Our common schools, with some modifications, are decidedly a New England invention, but none the worse for that, for the early settlers of that much-abused region, whatever may have been their other faults, were neither an irreligious nor an immoral people. On the contrary they were deeply imbued with a sense of the dignity of religion and a reverence for its ministers, according to their limited and erroneous but honestly entertained ideas; and being all of one way of thinking, they established schools, at the public expense it is true, but they took care that their peculiar theological notions should go hand-in-hand with secular teaching. The minister, the elder, or the deacon generally united with his clerical office that of schoolmaster, and the morals as well as the intellectual qualities of the pupils were sedulously developed and cultivated. Now all this is changed. The foundation upon which the public-school system was built has crumbled into dust, and the superstructure cannot and ought not to stand longer. Our country is now composed of many nationalities, believing in various creeds, and the task of educating the rising generation should be remitted to each denomination to take care of and instruct its own members. If we want to inculcate true lessons of morality and integrity, to stop bribery, forgery, perjury, dishonesty, infanticide, and homicide, we must change our system of education, or it is possible that society, laboring under so heavy a burden of sin and dishonor, will in the near future be crushed to pieces.
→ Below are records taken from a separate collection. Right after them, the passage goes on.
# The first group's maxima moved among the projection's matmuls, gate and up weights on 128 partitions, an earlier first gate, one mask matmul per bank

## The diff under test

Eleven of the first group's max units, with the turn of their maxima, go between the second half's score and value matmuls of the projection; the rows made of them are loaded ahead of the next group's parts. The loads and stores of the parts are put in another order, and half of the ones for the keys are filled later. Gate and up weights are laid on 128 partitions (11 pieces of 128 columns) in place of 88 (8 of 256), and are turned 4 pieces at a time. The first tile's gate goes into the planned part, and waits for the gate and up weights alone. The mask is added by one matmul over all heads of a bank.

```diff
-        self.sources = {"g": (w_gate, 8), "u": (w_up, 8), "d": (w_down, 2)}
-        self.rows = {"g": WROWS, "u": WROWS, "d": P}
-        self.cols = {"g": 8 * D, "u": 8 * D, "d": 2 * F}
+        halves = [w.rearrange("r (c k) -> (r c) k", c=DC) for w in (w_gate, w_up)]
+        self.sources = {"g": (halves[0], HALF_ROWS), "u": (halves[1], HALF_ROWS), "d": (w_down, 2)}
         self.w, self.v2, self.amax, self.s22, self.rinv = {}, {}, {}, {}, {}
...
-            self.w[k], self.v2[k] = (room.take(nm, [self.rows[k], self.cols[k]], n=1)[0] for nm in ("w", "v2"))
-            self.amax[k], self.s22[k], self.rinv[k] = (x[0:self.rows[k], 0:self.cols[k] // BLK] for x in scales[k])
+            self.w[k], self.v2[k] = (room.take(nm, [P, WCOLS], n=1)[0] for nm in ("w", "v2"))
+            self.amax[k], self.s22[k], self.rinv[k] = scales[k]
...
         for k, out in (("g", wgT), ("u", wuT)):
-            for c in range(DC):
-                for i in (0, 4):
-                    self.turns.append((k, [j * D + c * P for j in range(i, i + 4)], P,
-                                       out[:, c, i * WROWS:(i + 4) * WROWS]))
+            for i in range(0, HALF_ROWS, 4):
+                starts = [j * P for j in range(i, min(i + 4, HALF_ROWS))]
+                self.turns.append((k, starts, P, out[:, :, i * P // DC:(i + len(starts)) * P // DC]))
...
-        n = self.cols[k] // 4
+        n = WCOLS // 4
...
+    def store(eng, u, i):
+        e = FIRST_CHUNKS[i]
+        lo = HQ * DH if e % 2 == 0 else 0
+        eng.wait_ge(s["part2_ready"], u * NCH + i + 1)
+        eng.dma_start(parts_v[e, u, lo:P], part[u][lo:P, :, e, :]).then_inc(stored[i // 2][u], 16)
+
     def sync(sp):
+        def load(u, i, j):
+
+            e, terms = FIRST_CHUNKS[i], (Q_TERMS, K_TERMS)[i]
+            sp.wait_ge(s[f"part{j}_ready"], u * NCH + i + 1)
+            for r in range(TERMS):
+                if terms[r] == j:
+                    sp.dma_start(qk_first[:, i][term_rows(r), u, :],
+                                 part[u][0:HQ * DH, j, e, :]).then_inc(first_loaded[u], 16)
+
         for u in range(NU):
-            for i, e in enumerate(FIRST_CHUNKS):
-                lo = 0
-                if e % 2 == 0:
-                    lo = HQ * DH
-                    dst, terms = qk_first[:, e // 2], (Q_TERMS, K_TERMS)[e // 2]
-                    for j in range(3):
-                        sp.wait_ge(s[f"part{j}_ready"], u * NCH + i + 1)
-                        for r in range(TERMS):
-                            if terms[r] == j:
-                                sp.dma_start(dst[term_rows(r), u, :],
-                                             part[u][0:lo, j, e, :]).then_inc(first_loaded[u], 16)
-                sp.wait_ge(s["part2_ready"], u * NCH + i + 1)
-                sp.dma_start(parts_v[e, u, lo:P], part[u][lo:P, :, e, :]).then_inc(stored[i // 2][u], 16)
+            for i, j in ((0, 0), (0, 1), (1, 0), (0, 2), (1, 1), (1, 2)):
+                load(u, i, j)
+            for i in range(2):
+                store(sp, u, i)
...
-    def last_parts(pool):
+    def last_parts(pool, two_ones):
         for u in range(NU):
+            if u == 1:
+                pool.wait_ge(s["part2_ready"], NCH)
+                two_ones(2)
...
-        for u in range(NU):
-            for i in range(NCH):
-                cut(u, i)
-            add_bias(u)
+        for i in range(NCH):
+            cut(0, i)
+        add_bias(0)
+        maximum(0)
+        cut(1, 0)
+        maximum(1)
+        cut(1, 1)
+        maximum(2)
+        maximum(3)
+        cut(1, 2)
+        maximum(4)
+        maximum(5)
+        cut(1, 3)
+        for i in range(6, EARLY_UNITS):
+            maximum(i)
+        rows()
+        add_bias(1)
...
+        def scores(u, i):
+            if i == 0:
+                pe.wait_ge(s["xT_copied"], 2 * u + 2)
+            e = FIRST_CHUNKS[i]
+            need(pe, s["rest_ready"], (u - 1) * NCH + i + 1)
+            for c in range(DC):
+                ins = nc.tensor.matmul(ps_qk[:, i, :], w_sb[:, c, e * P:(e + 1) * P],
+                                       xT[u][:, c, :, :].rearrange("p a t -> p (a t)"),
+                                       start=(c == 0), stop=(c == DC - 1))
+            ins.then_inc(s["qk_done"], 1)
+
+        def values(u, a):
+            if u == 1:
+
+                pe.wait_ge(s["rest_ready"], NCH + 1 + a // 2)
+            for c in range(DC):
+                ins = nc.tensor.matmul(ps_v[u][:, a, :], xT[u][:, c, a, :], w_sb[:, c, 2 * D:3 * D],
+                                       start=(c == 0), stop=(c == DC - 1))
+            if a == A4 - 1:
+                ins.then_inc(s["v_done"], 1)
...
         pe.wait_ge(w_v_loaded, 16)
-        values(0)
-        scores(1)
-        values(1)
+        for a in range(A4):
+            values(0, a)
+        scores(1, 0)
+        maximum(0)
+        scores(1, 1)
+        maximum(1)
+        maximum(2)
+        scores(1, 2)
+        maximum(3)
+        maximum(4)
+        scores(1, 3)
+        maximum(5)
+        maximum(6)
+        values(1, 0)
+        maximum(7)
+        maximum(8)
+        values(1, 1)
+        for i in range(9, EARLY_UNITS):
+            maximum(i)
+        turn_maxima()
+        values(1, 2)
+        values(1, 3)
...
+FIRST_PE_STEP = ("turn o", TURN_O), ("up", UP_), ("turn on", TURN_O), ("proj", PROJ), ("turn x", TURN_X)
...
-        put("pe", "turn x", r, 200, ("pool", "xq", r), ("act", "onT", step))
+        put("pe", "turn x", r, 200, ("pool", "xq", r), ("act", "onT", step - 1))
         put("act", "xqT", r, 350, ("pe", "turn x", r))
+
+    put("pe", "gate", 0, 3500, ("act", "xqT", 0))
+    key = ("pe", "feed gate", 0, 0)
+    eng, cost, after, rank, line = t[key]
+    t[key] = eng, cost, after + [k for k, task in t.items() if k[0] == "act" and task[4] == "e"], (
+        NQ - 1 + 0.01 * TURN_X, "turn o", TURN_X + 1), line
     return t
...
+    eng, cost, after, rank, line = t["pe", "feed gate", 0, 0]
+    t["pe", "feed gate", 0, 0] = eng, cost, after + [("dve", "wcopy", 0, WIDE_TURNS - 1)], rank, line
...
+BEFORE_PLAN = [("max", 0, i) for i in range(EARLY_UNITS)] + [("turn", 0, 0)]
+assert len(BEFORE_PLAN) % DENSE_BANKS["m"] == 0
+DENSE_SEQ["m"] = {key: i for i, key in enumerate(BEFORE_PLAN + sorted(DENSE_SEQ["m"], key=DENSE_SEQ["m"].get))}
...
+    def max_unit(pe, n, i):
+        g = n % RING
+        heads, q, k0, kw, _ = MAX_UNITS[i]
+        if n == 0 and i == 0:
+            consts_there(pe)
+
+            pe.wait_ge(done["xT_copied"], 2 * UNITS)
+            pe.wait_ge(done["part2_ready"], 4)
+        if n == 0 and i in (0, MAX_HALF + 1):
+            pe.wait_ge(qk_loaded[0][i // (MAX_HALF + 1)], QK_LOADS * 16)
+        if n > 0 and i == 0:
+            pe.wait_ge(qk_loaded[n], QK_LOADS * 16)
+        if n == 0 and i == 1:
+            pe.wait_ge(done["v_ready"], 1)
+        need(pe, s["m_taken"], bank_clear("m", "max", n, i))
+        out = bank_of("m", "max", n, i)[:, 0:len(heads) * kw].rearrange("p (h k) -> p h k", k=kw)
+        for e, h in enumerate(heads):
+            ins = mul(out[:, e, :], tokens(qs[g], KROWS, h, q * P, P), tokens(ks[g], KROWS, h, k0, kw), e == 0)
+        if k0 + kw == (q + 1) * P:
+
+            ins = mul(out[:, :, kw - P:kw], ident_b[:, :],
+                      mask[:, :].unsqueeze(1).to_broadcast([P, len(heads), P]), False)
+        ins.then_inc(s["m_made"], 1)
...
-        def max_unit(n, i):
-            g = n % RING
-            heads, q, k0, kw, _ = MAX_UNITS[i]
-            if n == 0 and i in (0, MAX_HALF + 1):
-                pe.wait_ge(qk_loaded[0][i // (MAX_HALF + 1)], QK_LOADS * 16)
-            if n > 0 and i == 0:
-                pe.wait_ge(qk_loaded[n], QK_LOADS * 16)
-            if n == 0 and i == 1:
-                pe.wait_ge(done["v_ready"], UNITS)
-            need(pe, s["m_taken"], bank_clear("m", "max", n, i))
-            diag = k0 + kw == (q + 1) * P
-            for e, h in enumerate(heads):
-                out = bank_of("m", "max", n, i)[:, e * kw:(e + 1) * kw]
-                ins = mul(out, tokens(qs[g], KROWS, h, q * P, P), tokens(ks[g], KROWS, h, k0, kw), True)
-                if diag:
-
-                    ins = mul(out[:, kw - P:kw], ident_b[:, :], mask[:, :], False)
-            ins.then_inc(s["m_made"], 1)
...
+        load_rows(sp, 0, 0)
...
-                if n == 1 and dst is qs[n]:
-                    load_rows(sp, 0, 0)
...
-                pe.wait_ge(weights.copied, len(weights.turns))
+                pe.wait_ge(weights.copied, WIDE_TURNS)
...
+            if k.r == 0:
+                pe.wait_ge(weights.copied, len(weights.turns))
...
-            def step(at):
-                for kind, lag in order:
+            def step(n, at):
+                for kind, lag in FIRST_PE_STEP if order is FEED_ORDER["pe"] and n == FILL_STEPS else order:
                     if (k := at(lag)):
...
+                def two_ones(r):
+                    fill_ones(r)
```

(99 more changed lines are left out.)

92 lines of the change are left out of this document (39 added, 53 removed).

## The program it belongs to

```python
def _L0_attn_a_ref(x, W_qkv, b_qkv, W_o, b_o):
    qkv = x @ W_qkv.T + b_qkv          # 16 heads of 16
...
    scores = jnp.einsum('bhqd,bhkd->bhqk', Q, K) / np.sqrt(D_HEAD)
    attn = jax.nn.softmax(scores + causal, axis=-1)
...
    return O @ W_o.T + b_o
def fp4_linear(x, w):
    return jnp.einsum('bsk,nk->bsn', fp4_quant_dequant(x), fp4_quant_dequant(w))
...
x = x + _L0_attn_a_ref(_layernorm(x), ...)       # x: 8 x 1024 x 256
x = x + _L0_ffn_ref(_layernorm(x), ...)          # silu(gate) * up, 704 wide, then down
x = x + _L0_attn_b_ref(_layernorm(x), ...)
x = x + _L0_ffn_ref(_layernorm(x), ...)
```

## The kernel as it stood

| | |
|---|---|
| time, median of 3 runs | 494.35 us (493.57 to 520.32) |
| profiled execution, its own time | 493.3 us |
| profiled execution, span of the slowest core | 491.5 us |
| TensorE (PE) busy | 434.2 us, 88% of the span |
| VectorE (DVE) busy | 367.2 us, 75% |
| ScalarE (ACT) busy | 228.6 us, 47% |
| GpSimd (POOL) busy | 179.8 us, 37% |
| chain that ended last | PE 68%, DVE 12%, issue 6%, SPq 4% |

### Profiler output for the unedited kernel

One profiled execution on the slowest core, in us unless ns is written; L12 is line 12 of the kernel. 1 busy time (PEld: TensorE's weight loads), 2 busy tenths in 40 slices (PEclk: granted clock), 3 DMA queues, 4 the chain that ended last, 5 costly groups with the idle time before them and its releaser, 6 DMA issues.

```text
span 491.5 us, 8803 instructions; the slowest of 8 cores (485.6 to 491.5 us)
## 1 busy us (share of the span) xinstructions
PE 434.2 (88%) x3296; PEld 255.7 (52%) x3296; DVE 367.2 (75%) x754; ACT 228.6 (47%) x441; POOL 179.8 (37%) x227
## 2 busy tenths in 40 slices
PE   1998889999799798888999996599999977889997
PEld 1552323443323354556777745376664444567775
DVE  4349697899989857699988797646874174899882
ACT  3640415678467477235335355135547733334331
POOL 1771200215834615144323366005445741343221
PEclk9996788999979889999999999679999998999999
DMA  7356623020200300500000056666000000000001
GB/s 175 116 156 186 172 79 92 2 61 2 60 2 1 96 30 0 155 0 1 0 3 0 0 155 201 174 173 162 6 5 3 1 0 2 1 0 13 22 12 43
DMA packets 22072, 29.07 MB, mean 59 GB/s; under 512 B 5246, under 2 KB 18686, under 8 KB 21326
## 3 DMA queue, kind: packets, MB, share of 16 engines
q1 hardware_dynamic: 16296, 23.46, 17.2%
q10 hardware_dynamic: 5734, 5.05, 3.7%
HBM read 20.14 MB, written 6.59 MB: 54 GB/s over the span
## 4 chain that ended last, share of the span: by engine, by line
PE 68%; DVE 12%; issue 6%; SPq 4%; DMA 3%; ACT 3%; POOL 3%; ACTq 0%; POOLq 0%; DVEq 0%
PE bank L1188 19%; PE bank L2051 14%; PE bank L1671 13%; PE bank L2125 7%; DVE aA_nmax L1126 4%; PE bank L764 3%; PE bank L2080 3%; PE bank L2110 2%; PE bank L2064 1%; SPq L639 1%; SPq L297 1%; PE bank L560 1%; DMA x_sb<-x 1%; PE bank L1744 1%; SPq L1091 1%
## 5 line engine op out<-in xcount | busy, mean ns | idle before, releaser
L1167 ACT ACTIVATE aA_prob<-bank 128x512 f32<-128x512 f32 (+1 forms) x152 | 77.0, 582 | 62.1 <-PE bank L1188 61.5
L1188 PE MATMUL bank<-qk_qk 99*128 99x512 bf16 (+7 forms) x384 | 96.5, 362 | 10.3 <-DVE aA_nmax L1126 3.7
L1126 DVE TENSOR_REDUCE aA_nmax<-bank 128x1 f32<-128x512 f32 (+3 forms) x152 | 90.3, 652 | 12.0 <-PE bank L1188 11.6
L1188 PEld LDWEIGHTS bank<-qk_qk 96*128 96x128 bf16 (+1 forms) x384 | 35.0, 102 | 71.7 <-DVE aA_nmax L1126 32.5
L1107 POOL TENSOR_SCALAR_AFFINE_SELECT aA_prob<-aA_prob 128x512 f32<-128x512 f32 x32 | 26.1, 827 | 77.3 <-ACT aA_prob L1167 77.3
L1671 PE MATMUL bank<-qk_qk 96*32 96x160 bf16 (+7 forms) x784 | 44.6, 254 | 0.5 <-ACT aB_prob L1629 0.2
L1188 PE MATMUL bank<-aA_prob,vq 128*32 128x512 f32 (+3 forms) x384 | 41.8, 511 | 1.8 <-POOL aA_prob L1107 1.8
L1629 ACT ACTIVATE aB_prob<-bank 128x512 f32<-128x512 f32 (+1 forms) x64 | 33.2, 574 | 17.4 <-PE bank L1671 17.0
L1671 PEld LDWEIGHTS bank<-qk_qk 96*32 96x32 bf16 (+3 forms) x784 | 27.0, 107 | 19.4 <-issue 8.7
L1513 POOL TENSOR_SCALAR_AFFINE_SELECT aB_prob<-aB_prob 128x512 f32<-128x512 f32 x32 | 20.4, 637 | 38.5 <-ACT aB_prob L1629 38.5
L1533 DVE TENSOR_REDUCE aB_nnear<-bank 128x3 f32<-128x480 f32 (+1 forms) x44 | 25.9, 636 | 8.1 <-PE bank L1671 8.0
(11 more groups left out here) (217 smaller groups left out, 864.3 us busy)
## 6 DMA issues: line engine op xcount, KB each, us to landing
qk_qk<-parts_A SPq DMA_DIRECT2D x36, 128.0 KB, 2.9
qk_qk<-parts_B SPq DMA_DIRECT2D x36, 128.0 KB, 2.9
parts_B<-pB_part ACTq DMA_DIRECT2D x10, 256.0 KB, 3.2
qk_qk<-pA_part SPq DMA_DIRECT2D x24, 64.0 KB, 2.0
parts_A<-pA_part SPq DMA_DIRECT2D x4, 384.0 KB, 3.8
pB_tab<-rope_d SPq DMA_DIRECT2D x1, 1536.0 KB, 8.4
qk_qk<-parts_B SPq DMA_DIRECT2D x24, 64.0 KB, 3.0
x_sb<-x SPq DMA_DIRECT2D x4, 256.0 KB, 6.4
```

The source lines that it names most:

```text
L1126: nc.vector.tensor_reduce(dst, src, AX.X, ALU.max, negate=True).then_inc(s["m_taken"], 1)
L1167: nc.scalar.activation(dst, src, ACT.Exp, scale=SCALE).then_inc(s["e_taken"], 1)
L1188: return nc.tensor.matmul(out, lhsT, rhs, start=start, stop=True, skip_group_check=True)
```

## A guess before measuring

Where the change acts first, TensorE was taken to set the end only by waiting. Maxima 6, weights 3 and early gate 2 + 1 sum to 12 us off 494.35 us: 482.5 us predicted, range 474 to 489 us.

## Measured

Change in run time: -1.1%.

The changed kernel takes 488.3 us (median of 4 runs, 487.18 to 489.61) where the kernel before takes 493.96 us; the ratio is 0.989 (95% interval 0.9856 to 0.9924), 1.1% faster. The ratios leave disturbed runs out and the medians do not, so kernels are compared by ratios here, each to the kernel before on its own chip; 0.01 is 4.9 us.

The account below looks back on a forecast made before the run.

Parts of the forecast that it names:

But for the adult immigrants who have never felt the baleful influence of our public schools, what is the remedy? For the Germans we would say, a more general attendance at divine service. They are pre-eminently an organizing people: why do not those good German Catholics who are so constant in their devotions establish more societies, with a view to induce their erring compatriots to give up at least a portion of that time now wholly devoted to pleasure to the worship of God? This would be a work of great charity, and if earnestly undertaken would doubtless be successful. The panacea that lies before our Irish fellow-citizens is temperance—that observed, we venture to say that they will be found among the most moral and orderly portion of our population. In this connection we are glad to observe the untiring energy exhibited by prominent laymen to organize and unite temperance societies, and the encouragement given them by priests and bishops. Our Irish friends must not forget that not only the honor of their native land and the prosperity of their children in that of their adoption depend on their good conduct and sobriety, but that, to a great extent, the Catholic Church in America is contemned or revered in proportion as they act against or in harmony with her doctrine and discipline. If woe be denounced against whosoever gives scandal, a blessing is also promised to those who, by their actions, glorify the name of God.

FOOTNOTES:

[14] New York Times, May 13, 1873.

[15] Father Mathew: A Biography. By John Francis Maguire, M.P. New York: D. & J. Sadlier & Co. 1871.